How VBS monsters ate the poor - the boys’ club, ‘Christmas money' and anguish of victims
Julius Malema (leader of the EFF). (Photo: Gallo Images / Beeld / Deaan Vivier)
If true, a detailed affidavit by the former chairperson of VBS Mutual Bank tells a tale of astonishingly brazen theft, fraud and bribery.

A money trail that leads to senior bank management, high-ranking politicians in three different political parties, municipal officials and auditors was laid bare in the shocking affidavit made by former VBS Mutual Bank chairperson Tshifhiwa Matodzi.

Matodzi’s affidavit made headlines on Thursday, 11 July – a day after he started serving his prison sentence, having pleaded guilty to 33 counts of fraud, theft, money laundering and racketeering.

He was sentenced to 15 years on each count, or a total of 495 years. But the sentences will be served concurrently and he will serve only 15 years – and he may well be released early on parole like his co-conspirator, Philip Truter, who got a seven-year sentence and was released in April after serving just three and a half years.

The affidavit has caused a stir because of its detailed description of how Matodzi and other senior management looted VBS Mutual Bank. It also includes details incriminating municipal officials and high-ranking politicians.

Read more: Corruption Central – VBS chairperson Tshifhiwa Matodzi’s canary song, Part One

Matodzi makes no bones about his guilt or that of his co-conspirators. “We engaged in a web of corrupt activities,” he writes right at the beginning. Later, he says the creation of rogue deposit suspense accounts was the main cause of VBS’s collapse.

The deposit suspense account scheme involved the creation of fictitious deposits into suspense accounts, after which money was credited to companies owned by Matodzi, his associates, his family members and certain bank officials.

The “deposits” were then immediately available for use or withdrawal, even though no real cash had been deposited. “Myself and my accomplices utilised the money from the suspense account to acquire big companies. It also enabled us to finance our expensive personal lifestyles at the expense of the real depositors,” he writes.

Former VBS Mutual Bank chairperson Tshifhiwa Matodzi. (Photo: Gallo Images)


Victims just want their money back


Those real depositors are now despondent and point out that jail time for Matodzi won’t get their money back.

A widowed mother of five, Elisa Mudau (65), invested her late husband’s entire estate, including his pension, in VBS. Her story is just one reflecting the thousands of poor and vulnerable people who were diligently saving only to find out that nearly R3-billion was pilfered from VBS’s coffers.

Daily Maverick visited her at Tshilidzini Hospital in Thohoyandou, Limpopo, where she is a patient. Mudau wants to know whether she will ever see the R400,000 she invested in VBS.
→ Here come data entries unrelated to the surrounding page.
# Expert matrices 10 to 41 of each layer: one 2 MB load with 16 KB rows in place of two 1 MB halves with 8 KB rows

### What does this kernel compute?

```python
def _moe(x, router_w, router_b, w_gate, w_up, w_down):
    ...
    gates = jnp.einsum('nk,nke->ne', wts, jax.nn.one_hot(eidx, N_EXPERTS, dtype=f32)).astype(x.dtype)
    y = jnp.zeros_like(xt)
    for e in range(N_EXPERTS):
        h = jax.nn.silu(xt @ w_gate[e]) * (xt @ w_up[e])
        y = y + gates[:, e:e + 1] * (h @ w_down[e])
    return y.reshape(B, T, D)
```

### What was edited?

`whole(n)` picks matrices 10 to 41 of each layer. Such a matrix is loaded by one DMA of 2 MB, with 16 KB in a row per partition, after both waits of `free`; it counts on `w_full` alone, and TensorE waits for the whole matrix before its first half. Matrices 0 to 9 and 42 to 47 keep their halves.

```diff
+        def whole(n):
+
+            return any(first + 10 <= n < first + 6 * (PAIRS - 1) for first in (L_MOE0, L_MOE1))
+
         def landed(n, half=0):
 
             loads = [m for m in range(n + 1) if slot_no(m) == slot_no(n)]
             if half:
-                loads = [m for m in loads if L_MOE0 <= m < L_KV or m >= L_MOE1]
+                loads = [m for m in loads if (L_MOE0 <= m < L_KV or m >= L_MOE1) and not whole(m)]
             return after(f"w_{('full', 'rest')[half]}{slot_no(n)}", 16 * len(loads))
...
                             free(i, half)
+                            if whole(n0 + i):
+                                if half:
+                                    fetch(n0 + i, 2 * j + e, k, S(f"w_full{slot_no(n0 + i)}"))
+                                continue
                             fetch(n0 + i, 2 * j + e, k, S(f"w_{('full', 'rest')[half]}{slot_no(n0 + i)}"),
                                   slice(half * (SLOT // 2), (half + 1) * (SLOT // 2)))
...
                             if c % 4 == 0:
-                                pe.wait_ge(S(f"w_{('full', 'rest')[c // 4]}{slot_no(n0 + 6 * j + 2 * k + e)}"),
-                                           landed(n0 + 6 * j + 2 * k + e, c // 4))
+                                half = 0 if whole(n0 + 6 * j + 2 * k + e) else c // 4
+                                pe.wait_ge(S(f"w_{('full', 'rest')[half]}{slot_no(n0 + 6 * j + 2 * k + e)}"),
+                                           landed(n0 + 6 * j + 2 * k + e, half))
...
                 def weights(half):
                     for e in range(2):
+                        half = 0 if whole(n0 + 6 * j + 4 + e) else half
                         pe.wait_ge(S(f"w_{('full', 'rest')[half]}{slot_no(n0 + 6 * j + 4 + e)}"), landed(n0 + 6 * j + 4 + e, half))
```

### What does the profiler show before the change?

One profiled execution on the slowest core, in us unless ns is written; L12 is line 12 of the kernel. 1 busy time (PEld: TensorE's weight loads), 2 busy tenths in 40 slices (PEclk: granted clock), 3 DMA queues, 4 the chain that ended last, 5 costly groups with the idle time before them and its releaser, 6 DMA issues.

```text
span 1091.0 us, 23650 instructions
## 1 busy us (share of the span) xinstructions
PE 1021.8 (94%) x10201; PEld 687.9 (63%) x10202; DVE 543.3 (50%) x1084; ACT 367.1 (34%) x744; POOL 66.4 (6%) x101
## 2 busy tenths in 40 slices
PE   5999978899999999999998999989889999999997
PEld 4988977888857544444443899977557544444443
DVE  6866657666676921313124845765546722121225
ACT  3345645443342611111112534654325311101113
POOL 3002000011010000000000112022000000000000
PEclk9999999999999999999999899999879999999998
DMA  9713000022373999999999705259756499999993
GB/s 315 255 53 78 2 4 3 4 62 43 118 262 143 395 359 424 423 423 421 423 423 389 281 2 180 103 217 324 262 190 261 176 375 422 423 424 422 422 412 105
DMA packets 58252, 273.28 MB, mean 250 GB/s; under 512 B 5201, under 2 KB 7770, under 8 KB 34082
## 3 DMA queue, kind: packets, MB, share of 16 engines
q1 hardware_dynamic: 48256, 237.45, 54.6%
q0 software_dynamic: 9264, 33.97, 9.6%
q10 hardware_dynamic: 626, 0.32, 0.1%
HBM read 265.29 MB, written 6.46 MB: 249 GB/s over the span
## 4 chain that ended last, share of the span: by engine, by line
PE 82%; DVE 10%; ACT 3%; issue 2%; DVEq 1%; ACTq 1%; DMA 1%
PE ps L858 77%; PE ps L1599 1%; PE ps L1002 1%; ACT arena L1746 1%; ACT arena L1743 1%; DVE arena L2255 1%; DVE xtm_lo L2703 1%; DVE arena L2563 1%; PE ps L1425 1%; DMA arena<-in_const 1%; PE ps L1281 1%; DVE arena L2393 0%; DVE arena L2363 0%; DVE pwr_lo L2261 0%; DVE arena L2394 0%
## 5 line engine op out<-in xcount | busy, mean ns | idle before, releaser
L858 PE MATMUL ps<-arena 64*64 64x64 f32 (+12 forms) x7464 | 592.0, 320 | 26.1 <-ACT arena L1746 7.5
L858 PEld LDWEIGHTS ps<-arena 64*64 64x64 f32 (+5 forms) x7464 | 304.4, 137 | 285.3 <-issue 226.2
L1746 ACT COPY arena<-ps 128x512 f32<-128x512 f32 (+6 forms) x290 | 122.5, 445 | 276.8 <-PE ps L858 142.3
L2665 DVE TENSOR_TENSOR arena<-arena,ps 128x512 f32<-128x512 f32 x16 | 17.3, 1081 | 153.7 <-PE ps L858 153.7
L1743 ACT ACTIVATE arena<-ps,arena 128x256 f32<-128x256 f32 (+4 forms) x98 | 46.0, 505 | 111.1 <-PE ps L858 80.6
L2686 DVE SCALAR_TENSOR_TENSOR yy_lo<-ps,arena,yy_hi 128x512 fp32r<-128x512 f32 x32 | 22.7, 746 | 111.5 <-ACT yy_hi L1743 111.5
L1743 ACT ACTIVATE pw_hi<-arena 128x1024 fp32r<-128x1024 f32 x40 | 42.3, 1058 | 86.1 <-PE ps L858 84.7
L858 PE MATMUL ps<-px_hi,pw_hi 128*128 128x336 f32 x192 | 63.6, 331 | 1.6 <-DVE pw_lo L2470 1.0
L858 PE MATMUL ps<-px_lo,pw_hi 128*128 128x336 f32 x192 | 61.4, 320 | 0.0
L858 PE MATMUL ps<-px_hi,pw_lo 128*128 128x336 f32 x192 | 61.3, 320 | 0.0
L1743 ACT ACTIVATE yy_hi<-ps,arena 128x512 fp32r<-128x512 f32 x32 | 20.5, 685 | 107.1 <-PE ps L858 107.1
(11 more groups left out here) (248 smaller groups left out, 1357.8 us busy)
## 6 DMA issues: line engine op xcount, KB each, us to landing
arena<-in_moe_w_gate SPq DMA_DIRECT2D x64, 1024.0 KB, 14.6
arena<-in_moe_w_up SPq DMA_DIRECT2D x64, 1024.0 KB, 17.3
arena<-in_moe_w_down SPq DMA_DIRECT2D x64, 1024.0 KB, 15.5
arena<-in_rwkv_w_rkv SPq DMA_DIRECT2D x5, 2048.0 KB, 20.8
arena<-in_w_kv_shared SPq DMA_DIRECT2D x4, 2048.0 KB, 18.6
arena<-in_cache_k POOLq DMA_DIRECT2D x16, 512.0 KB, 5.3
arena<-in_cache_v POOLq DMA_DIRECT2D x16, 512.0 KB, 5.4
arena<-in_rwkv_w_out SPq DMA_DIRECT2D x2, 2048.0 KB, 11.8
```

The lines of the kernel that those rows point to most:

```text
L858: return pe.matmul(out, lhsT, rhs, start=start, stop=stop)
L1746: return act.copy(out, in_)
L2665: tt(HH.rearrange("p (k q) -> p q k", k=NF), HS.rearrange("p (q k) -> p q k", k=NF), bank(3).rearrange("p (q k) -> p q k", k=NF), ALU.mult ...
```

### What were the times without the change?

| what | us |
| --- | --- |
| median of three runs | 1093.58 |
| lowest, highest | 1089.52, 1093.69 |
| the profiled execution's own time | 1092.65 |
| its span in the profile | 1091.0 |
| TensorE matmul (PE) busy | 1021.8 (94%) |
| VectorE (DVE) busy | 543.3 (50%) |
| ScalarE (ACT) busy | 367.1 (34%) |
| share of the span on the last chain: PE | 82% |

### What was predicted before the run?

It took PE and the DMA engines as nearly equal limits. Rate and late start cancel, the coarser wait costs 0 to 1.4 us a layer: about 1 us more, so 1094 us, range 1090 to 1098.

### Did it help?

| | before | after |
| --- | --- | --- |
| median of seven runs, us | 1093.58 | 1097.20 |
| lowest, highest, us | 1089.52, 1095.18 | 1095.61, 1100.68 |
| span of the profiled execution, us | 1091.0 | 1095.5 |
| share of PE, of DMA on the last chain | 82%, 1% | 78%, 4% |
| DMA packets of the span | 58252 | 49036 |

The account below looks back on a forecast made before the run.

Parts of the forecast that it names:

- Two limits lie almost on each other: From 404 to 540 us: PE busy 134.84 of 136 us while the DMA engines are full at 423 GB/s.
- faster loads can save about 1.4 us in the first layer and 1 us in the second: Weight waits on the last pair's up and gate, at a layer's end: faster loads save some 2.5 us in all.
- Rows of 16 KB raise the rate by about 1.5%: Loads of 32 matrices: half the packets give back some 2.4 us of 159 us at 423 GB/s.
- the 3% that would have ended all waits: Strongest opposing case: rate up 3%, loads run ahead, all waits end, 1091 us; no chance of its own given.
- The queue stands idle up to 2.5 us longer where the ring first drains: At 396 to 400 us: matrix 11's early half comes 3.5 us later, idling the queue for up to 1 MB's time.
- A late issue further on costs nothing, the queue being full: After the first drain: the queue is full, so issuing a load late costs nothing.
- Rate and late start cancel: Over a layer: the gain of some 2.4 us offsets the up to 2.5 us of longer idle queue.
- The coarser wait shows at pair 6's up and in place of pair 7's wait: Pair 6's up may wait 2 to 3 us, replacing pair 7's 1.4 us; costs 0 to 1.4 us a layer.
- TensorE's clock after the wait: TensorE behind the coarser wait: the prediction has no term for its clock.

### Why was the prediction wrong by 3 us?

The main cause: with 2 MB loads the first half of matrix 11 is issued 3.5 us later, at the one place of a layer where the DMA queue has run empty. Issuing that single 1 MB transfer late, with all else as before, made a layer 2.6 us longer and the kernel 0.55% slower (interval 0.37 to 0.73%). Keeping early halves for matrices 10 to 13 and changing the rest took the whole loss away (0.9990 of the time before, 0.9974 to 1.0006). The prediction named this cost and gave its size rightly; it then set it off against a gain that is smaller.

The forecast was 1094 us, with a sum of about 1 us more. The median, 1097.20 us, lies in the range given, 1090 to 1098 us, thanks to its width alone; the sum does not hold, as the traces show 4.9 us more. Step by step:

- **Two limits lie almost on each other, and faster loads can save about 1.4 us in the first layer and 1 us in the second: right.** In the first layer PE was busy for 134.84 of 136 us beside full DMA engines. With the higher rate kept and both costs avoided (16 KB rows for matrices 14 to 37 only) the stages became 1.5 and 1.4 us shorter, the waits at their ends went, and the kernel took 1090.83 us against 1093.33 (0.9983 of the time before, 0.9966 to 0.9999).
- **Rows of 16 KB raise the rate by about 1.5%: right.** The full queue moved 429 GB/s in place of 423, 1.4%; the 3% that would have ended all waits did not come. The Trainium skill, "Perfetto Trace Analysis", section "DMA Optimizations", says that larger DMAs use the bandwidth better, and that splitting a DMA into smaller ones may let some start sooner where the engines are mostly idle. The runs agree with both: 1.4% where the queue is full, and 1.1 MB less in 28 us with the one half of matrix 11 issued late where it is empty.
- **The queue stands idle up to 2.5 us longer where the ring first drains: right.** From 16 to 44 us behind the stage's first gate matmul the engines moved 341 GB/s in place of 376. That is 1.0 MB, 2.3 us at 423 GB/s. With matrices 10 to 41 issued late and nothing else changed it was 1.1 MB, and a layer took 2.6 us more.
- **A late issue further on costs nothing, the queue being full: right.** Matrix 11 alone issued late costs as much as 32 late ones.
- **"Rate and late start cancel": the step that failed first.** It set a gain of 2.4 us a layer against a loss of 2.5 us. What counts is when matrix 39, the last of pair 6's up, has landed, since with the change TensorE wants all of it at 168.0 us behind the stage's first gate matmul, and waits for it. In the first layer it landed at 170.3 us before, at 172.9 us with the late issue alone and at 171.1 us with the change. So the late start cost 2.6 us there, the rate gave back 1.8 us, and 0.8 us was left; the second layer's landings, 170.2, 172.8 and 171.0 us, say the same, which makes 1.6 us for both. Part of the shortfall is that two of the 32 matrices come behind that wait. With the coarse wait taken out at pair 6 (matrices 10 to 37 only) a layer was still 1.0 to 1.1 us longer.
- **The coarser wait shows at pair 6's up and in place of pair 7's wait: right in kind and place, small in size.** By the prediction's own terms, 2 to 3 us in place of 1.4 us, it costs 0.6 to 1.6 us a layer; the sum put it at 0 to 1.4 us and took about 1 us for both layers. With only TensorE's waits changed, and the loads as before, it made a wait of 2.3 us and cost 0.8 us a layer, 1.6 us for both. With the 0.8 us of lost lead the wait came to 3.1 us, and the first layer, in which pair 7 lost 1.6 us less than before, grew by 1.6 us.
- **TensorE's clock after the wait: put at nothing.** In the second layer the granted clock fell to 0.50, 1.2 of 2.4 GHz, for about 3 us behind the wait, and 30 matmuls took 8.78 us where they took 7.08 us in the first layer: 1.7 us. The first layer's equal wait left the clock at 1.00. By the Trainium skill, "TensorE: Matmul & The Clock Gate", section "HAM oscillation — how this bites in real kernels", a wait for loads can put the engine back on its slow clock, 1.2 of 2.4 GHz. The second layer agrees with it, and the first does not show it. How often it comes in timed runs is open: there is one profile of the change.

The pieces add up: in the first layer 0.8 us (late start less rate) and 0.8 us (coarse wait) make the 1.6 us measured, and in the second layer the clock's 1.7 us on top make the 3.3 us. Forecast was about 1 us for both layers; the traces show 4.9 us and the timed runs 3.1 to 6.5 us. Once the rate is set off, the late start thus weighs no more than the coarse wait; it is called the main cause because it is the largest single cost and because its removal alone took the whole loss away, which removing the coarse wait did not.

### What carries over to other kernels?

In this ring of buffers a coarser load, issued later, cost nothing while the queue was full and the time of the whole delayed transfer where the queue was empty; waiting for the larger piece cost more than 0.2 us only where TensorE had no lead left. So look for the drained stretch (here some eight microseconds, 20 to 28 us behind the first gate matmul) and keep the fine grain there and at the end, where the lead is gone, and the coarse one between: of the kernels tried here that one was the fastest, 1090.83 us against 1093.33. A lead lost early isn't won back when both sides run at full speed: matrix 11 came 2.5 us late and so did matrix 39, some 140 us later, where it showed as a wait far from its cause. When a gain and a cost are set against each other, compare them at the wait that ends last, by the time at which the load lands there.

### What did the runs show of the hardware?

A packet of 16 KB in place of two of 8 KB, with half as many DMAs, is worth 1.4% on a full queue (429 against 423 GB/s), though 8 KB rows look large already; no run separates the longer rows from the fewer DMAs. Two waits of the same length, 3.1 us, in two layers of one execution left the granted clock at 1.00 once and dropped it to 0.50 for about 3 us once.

Commenting on Matodzi’s sentence, Mudau said: “Whether he gets 15 or 25 years, it makes no difference. He will get out of jail, and we will still have nothing. We just want our money.”

Madambi Muvhulawa, who was one of the founding directors of VBS Mutual Bank. (Photo: Lucas Ledwaba / Mukurukuru Media)



Her sentiments are shared by many victims, including Madambi Muvhulawa (86), VBS’s founder and its former chairperson.

Although Muvhulawa is glad to see the wheels of justice finally turning, he believes the punishment does not fit the crime, saying he expected the sentence to be harsher.

“Sentencing these people to jail time does not bring back the money to the poor people. They are still in the same position that they were [before],” he said.

Muvhulawa said he had trusted Matodzi as a young, educated man who would carry VBS’s legacy into the future. His sorrow is compounded by the recollection that he saw signs of poor management right at the beginning when Matodzi took over the chairmanship. Muvhulawa remained on the board and raised his concerns.

“I warned Matodzi. I told him as the chairman of the board he should not be involved in the day-to-day running of the bank, because that’s the function of the management. He ignored me. Now I realise that he was … doing these things that are being revealed today,” Muvhulawa said.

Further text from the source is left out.